In fact, I would say keep everything in one folder, until you get to a point where you find its unmanagable, then reorganize into a clever scheme of dividing the source up into folders like you've done. You'll probably know how it needs to be organized from the problems you run into.
KISS is usually always the solution in programming -> keep everything as simple as possible.
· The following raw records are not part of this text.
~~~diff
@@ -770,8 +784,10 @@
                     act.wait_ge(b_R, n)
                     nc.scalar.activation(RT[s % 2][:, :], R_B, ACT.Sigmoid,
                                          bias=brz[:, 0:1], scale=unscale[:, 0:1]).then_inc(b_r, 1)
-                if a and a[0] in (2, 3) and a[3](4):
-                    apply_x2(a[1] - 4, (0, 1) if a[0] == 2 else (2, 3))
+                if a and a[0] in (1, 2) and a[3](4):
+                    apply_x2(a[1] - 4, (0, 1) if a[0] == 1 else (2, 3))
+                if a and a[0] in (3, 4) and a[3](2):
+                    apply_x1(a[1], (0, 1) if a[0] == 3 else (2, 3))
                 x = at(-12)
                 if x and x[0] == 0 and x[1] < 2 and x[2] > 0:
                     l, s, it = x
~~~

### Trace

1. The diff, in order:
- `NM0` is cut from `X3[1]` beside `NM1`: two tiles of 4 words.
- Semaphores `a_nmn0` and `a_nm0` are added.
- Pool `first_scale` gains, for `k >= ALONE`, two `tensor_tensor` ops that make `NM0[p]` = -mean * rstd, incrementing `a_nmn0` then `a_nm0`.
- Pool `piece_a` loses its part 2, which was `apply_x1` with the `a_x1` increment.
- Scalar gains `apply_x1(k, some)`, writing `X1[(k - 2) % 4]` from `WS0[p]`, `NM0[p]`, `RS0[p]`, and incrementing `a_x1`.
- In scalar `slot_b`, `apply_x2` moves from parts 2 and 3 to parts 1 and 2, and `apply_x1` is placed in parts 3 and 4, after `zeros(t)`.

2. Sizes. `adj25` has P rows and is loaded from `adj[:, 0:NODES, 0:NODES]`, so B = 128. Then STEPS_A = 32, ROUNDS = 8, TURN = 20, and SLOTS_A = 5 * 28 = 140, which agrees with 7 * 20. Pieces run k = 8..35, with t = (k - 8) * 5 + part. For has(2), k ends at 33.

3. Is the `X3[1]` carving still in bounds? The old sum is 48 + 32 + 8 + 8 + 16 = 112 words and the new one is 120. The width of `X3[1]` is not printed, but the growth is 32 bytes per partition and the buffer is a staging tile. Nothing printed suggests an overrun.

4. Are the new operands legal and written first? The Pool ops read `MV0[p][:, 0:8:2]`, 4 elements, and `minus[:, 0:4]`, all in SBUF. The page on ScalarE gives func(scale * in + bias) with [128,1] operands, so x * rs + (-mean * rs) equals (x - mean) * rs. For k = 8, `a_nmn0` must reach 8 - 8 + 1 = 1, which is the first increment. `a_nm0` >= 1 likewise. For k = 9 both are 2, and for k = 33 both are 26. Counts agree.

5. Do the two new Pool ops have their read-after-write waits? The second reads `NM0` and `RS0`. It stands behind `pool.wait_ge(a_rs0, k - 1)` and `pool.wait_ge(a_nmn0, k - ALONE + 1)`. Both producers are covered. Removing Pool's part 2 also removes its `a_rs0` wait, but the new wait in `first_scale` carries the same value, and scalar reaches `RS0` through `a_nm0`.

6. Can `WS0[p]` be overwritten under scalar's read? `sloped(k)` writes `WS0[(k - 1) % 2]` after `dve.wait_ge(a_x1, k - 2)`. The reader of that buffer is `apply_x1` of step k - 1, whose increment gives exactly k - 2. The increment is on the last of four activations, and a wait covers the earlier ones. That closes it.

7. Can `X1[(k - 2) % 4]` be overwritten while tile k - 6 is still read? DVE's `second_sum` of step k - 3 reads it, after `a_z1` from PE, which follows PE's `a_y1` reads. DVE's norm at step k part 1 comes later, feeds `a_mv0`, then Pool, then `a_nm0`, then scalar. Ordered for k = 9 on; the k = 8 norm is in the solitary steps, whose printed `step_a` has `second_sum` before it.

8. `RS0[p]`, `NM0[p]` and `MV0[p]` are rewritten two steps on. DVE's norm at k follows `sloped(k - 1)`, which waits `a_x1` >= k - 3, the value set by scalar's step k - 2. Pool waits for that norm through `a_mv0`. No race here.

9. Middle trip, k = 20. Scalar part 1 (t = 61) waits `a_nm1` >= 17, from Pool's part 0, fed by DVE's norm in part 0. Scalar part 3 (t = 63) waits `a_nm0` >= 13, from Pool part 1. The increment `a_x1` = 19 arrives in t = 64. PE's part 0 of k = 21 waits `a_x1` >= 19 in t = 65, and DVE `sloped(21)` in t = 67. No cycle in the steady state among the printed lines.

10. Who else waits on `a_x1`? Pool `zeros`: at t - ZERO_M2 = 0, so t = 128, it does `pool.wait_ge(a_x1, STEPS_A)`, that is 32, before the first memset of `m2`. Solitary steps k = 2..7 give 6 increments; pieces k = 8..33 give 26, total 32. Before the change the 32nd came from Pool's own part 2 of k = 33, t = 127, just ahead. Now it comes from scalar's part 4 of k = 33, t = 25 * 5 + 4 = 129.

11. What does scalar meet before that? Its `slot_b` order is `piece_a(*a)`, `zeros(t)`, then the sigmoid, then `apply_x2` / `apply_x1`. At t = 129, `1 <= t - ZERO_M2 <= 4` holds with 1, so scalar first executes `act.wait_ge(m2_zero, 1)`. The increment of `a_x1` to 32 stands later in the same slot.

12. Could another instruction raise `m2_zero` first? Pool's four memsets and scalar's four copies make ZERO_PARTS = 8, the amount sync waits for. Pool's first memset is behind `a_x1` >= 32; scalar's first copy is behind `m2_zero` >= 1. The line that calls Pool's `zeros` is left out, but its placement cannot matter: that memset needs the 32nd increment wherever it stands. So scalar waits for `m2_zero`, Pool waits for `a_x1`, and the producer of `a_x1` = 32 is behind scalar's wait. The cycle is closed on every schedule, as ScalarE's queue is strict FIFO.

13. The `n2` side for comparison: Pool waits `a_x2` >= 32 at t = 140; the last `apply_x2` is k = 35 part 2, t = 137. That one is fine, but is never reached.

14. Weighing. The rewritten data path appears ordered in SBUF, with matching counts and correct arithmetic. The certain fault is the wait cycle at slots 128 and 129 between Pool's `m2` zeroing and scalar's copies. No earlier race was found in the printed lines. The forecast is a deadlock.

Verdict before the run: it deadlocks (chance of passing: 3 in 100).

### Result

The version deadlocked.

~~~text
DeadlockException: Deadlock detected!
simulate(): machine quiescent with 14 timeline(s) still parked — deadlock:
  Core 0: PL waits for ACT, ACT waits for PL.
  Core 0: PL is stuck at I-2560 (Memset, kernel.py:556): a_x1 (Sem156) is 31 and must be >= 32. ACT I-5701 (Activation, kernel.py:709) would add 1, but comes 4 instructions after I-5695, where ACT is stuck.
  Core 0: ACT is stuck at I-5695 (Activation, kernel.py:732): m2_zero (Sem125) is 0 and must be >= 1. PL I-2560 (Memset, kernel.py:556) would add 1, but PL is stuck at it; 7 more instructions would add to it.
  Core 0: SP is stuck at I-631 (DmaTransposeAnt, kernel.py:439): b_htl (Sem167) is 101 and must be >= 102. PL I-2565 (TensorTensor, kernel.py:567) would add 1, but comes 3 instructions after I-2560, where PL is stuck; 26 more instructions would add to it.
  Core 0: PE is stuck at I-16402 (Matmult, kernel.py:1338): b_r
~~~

Why not do something like the first, only use the directory that MyLib resides in as a part of the include directive, which reduces the silly prefixing:
#include <MyLib/ClassA.h>
That tells you where they are from. As for the second choice, I personally get really annoyed when I have a header or source file open, and have to navigate around through the directory structure to find the other and open it. With your second example, if you had src/mylib/class_a.cpp open, and wanted to edit the header, in many editors you'd have to go back two levels, then into include/ProjA before finding the header. And how are we to know that the header is in the ProjA subdirectory without some other external clue? Plus, it's too easy for one file or the other to get moved into a different place that "better" represents how it is used, without the alternate file being moved. It just gives me headaches when I encounter it at my job (and we do have some parts of our codebase where people did every potential problem I've just mentioned).
I have tried both methods. Personally, I like the first better. I understand the urge to put everything in more specific directories, but it causes a lot of over-complication.
I usually use this rule: applications and in-house libraries use the first method. Public open source libraries use the second method. When you are releasing the code, it helps a lot if the include files are in a separate directory.